Therapy with her meant withstanding a torrent of fury about the unfairness of life. She blamed the doctors, the laxity of modern society (the England she had returned to was such a different place from the one she had left), the insurance companies, the Government - everyone. She agreed reluctantly to try not to kill herself, although she continued to insist that life without her husband was futile and meaningless. Contrary to expectation, exploring her childlessness, of which the GP's summons had reminded her, did not lead to feelings of sadness about her lack of children. Instead she revealed how she, unlike her husband, had never wanted children since she feared that this would divert his care and attention from her, as she felt had happened with her mother in her family (she, like Bowlby's mother, was the oldest of six) when her younger siblings were born. A history of excessive dependency and exclusive monotropism is a significant predisposing factor towards prolonged grief reactions (Parkes 1975).
Stages 3 and 4: disorganisation and despair: reorganisation
The diagram of the attachment relationship (Figure 4. 1) shown in the previous chapter depicted a dynamic equilibrium between
Loss, anger and grief 93
care-seeker and care-giver, constantly monitored, quiescent at times of exploration, activated at times of stress. Bowlby (1980) likens the shock of loss to a see-saw in which one person is suddenly removed, and quotes C. S. Lewis on his widowerhood: 'So many roads once; now so many culs-de-sac. ' The basic dilemma of the bereaved is, as we have said, that the loss removes not only the loved one, but also the secure base to which the bereaved person would expect to turn in their hour of need.

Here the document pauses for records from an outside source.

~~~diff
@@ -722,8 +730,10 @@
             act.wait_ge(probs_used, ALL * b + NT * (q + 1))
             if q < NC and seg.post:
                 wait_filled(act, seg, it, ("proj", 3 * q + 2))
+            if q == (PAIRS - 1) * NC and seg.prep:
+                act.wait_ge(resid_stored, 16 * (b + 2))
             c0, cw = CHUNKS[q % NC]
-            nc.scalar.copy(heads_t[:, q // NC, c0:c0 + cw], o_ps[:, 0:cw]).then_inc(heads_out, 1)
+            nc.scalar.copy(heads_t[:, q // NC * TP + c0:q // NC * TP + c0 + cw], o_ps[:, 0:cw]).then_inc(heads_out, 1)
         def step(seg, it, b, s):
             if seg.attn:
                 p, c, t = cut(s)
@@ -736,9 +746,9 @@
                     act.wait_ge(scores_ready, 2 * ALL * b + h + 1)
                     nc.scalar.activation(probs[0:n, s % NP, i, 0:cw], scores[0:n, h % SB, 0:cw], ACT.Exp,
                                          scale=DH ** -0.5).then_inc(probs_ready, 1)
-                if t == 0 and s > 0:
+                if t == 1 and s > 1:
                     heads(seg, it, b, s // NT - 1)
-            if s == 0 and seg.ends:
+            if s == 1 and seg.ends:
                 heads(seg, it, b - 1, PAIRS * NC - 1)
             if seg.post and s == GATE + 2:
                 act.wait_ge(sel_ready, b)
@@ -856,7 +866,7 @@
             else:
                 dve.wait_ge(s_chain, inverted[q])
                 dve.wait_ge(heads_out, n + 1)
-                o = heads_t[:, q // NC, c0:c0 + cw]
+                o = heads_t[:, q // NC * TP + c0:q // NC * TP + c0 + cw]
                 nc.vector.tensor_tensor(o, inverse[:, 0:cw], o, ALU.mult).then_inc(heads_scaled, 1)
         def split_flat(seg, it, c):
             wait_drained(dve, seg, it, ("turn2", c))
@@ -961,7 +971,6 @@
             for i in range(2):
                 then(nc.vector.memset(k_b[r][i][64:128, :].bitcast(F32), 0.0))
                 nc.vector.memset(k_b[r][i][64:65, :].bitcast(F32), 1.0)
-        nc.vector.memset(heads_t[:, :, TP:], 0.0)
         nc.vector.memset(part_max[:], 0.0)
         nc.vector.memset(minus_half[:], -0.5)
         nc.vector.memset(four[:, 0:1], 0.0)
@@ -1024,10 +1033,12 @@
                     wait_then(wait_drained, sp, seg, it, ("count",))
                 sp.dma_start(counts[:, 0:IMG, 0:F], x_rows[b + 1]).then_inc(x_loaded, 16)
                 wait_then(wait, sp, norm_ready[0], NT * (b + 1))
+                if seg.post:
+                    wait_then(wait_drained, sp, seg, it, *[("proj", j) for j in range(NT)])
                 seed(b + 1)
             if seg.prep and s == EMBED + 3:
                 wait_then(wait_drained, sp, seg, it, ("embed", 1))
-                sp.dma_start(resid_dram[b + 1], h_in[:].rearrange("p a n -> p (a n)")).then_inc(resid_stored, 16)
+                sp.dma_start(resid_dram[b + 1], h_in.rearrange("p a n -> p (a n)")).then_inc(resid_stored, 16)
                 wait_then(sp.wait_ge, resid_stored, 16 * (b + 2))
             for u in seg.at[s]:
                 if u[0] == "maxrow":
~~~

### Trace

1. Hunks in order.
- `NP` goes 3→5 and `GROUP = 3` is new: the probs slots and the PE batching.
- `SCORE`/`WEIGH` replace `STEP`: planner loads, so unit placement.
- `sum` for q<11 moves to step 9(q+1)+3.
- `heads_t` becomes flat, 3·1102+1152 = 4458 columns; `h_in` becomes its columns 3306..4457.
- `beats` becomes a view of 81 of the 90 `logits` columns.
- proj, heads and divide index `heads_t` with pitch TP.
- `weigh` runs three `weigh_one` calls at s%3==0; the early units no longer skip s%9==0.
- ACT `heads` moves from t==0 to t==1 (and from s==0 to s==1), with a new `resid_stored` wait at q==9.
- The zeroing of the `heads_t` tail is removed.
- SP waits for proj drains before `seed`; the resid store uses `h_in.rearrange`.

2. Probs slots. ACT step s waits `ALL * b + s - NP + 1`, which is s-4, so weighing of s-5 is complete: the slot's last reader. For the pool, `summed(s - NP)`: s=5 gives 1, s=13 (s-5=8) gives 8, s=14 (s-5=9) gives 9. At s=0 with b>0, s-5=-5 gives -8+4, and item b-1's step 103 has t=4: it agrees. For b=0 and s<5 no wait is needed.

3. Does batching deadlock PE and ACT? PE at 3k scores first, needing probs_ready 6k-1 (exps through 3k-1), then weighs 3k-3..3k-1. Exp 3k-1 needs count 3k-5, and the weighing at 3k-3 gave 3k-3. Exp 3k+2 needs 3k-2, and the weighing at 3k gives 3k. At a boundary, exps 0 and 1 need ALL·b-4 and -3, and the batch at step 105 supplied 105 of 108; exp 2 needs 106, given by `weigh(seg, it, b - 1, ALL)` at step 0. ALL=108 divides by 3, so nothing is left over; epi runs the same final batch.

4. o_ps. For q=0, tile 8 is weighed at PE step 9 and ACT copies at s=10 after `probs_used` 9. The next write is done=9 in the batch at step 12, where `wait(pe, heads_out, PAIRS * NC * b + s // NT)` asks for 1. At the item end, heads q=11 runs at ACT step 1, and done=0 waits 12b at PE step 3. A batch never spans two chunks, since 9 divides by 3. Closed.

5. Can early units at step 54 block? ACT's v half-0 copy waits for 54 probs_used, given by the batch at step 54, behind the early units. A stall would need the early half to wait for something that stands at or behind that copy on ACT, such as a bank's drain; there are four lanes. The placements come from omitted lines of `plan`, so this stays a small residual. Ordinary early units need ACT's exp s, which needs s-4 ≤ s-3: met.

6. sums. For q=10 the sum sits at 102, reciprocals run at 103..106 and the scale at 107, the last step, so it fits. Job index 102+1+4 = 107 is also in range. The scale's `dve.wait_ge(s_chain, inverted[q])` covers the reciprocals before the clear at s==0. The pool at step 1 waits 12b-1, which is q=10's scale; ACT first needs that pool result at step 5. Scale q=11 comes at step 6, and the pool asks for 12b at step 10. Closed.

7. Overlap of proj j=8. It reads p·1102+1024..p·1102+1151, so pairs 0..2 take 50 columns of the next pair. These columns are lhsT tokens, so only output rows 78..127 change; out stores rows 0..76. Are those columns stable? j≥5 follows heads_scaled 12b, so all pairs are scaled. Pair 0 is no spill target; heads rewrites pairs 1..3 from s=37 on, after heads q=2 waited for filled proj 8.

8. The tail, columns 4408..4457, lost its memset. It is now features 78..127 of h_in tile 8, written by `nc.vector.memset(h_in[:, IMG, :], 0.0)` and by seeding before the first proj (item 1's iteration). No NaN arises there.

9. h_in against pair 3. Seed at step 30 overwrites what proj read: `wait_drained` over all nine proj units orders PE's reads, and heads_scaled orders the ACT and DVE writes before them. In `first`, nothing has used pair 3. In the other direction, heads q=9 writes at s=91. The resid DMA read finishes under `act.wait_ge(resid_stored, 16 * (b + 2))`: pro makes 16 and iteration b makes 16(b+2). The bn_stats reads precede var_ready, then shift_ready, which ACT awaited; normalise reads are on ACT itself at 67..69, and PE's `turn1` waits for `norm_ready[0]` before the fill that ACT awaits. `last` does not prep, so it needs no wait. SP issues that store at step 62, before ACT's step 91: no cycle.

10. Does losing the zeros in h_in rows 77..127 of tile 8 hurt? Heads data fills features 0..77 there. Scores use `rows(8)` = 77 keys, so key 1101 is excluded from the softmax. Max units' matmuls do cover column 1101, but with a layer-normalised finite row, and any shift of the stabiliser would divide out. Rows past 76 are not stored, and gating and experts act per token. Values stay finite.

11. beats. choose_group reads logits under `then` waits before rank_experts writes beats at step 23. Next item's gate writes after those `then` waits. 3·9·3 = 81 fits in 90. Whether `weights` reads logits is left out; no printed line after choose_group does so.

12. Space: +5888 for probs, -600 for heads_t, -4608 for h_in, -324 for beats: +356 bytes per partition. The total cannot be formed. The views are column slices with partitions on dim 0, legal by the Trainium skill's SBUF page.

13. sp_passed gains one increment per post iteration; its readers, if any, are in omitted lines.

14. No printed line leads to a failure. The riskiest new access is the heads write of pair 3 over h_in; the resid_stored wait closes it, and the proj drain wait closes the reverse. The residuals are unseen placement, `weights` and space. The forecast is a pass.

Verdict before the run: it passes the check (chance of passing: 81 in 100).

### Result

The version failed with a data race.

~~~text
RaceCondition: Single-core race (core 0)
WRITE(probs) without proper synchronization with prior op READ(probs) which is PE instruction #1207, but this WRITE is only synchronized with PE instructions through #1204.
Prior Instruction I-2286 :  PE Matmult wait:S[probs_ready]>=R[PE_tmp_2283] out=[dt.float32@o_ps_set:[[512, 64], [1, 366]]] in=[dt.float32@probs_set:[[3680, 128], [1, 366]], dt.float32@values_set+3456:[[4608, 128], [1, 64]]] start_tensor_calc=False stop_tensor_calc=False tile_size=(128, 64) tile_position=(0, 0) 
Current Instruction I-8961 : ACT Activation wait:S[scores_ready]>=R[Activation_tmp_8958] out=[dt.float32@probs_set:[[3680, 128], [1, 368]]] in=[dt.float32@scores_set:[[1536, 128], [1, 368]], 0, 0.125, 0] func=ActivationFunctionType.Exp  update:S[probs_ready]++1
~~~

Loss throws the inner world of the sufferer into turmoil. All the assumptions and expectations which depended on the presence of the loved one are now thrown into question. Where can the bereaved person find hope and comfort in the face of his inner turmoil and confusion? The quasi-depressive state which marks the third stage of grief can be understood in a number of ways. Freud (1917) recognised that some internal work was occurring which was necessary before the person could begin to form new attachments. For him the key feature was identification with the lost object; in Klein's (1986) word, the lost person is 'reinstated' in the inner world in the course of healthy grief so that he or she forms part of a composite internal representation of reality.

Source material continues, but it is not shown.